At the very minimum, Noorchasm said in a letter to FDA officials, “Pfizer and Moderna should “institute clear recommendations to clinicians that they delay immunization in any recently convalescent patients, as well as, any known symptomatic or asymptomatic carriers — and to actively screen as many patients with high cardiovascular risk as is reasonably possible, in order to detect the presence of SARS-CoV-2, prior to vaccinating them.”
On March 19, 32-year-old Benjamin Goodman died after receiving Johnson & Johnson’s experimental COVID vaccine. According to a Facebook post by his step-mother, Goodman knew his family’s difficult history with vaccines but got vaccinated at a pop-up vaccine site at a local Walgreen’s because people were pushing the travel pass.

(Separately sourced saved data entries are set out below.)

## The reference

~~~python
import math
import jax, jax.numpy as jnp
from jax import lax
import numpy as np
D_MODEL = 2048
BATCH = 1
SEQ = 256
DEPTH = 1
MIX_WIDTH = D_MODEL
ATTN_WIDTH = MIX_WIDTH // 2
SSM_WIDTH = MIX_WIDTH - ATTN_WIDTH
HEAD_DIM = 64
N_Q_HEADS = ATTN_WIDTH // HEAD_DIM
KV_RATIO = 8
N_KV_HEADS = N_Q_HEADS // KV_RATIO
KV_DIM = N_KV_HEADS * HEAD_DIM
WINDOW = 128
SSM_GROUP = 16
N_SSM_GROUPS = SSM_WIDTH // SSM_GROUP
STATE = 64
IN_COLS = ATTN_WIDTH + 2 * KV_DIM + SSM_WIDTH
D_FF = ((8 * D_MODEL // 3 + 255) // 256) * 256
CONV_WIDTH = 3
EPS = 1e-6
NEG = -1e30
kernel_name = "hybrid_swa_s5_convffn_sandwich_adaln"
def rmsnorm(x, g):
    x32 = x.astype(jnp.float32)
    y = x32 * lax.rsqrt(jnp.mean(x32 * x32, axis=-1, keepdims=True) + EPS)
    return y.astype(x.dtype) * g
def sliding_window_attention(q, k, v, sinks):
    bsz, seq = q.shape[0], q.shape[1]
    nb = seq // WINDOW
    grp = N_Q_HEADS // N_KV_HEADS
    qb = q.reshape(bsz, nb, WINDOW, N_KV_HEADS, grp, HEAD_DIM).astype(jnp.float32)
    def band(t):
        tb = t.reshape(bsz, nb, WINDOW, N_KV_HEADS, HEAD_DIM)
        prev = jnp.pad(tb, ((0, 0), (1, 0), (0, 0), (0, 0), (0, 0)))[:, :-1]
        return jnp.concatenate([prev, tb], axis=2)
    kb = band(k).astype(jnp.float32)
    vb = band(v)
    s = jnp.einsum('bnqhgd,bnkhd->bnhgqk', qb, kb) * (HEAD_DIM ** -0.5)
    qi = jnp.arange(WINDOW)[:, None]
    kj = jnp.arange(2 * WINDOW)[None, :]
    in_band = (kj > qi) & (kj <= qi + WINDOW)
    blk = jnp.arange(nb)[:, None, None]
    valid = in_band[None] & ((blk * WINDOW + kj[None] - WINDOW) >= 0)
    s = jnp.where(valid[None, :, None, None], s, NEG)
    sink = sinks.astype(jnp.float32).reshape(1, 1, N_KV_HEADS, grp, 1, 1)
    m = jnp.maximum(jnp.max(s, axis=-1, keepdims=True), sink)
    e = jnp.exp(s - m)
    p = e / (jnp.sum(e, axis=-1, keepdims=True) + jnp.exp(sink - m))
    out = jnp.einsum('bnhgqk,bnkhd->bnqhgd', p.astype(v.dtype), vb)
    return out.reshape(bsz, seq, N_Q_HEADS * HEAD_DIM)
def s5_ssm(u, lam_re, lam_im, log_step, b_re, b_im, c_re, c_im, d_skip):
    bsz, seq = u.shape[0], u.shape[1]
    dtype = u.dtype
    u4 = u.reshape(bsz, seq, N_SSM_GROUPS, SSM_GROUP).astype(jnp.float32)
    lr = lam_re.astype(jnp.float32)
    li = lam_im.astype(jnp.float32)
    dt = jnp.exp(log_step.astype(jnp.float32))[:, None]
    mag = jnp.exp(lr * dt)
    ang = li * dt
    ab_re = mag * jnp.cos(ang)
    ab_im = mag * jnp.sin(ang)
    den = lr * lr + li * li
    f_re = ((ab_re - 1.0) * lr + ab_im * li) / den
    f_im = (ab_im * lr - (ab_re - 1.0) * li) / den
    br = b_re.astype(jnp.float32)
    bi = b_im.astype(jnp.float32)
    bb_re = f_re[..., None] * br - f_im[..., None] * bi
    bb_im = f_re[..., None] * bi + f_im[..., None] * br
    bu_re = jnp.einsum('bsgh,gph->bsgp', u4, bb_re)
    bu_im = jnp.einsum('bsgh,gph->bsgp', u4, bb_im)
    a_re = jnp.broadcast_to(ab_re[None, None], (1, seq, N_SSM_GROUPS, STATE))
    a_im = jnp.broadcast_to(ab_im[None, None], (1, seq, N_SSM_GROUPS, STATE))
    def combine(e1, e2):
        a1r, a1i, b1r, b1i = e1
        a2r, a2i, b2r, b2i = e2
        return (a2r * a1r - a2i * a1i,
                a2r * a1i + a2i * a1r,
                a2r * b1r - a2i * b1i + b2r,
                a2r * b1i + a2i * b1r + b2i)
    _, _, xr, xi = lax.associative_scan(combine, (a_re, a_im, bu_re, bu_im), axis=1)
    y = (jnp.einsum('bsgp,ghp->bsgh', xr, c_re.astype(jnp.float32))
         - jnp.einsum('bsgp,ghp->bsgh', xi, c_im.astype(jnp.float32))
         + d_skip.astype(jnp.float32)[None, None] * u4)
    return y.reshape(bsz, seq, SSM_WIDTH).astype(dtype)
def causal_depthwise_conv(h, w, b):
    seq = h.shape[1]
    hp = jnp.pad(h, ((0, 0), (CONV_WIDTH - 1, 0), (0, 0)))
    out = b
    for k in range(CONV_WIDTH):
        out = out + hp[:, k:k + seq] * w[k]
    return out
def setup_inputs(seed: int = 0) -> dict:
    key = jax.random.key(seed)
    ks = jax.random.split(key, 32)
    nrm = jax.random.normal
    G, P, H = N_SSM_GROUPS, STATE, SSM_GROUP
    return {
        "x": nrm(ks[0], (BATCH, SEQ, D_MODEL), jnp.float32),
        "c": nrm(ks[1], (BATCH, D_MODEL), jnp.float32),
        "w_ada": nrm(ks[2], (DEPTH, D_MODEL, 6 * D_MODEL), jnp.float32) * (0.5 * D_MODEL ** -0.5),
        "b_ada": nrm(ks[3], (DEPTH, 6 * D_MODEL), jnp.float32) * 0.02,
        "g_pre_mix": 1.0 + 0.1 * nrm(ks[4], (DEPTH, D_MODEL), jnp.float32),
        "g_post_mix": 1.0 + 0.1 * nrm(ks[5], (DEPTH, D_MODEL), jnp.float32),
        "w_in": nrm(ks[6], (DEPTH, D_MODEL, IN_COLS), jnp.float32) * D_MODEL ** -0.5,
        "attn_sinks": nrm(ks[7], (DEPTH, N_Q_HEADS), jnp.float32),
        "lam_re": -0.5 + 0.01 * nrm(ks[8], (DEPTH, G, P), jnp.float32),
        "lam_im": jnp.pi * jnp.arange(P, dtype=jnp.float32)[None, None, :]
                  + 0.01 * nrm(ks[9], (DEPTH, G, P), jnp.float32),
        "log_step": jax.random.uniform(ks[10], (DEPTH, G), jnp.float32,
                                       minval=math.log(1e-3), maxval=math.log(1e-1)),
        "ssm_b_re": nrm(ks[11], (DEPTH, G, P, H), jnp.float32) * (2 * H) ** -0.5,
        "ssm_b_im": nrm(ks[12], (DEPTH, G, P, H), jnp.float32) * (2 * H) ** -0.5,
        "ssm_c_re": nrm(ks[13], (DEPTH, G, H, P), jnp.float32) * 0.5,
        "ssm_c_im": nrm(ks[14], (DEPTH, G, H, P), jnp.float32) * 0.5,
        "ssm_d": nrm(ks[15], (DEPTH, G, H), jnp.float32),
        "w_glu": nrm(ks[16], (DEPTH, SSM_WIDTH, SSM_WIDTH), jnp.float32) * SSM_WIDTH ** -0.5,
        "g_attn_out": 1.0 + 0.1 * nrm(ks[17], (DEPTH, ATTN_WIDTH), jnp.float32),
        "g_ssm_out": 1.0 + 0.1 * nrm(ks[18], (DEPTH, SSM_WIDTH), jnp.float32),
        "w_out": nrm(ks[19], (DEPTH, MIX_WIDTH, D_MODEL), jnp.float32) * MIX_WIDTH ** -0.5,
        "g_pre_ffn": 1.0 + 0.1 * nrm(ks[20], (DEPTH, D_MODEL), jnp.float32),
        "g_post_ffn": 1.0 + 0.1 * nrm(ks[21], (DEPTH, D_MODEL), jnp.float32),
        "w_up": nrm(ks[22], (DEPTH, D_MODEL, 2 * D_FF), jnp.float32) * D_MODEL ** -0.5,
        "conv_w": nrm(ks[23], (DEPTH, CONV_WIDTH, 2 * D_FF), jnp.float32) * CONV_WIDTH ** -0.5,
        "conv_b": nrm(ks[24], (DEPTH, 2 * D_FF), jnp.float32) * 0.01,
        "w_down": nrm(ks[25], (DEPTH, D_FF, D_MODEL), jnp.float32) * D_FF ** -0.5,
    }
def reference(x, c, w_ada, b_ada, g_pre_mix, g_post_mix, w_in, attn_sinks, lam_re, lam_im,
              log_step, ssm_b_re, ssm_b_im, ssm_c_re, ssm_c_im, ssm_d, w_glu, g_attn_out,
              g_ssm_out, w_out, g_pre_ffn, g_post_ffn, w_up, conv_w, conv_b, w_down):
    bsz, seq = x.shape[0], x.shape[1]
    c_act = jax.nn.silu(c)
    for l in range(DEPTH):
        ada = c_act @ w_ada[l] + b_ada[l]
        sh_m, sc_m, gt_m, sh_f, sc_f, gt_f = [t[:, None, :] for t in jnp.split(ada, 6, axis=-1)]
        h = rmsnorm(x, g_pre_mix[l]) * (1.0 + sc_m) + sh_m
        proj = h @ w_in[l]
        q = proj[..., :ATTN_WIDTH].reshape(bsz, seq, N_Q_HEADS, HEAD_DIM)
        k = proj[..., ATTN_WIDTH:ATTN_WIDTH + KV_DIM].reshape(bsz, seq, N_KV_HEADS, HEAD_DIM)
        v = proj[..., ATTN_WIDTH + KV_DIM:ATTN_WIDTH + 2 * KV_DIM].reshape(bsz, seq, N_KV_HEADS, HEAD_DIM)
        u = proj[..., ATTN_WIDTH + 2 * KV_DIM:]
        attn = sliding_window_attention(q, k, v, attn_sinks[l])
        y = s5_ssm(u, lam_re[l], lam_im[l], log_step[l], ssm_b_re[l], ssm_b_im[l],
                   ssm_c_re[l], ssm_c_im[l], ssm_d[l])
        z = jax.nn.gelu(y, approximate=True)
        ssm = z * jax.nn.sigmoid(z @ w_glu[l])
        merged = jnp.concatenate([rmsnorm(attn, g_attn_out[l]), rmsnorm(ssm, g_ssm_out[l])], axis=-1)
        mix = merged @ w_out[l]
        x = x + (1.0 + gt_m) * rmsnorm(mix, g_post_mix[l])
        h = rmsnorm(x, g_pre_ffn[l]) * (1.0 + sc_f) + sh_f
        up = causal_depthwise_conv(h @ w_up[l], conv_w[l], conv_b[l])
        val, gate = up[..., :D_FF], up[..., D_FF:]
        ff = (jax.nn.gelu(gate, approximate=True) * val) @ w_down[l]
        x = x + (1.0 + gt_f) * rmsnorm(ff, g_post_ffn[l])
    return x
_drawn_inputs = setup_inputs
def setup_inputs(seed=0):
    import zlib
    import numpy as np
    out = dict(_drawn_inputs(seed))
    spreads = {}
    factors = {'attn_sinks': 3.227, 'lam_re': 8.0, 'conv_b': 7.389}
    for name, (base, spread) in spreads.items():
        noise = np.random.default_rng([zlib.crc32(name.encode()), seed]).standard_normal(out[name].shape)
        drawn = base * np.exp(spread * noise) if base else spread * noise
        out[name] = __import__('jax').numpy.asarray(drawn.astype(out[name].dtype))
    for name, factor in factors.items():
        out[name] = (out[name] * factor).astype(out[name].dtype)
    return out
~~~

Goodman felt ill, experienced a headache, woke up with a fever and chills at 1 a.m., went into cardiac arrest at 4 a.m. and was declared dead two hours later. Like many others, Goodman had not been tested to see if he had previously had COVID or was recently infected.
Noorchasm sent a third communication to the FDA warning that deaths like Goodman’s could have been prevented, and that there will be more deaths unless people are screened before being vaccinated. As The Defender reported earlier this month, Noorchashm believes that a #ScreenB4Vaccine campaign could save millions from vaccine injuries.
“We are deploying this defensive weapon [the COVID vaccine] wildly indiscriminately in the midst of a pandemic outbreak, while many are ‘the recently infected.’ It is my professional opinion as an immunologist and physician that this indiscriminate vaccination is a clear and present danger to a subset of the already infected,” Noorchasm told The Defender.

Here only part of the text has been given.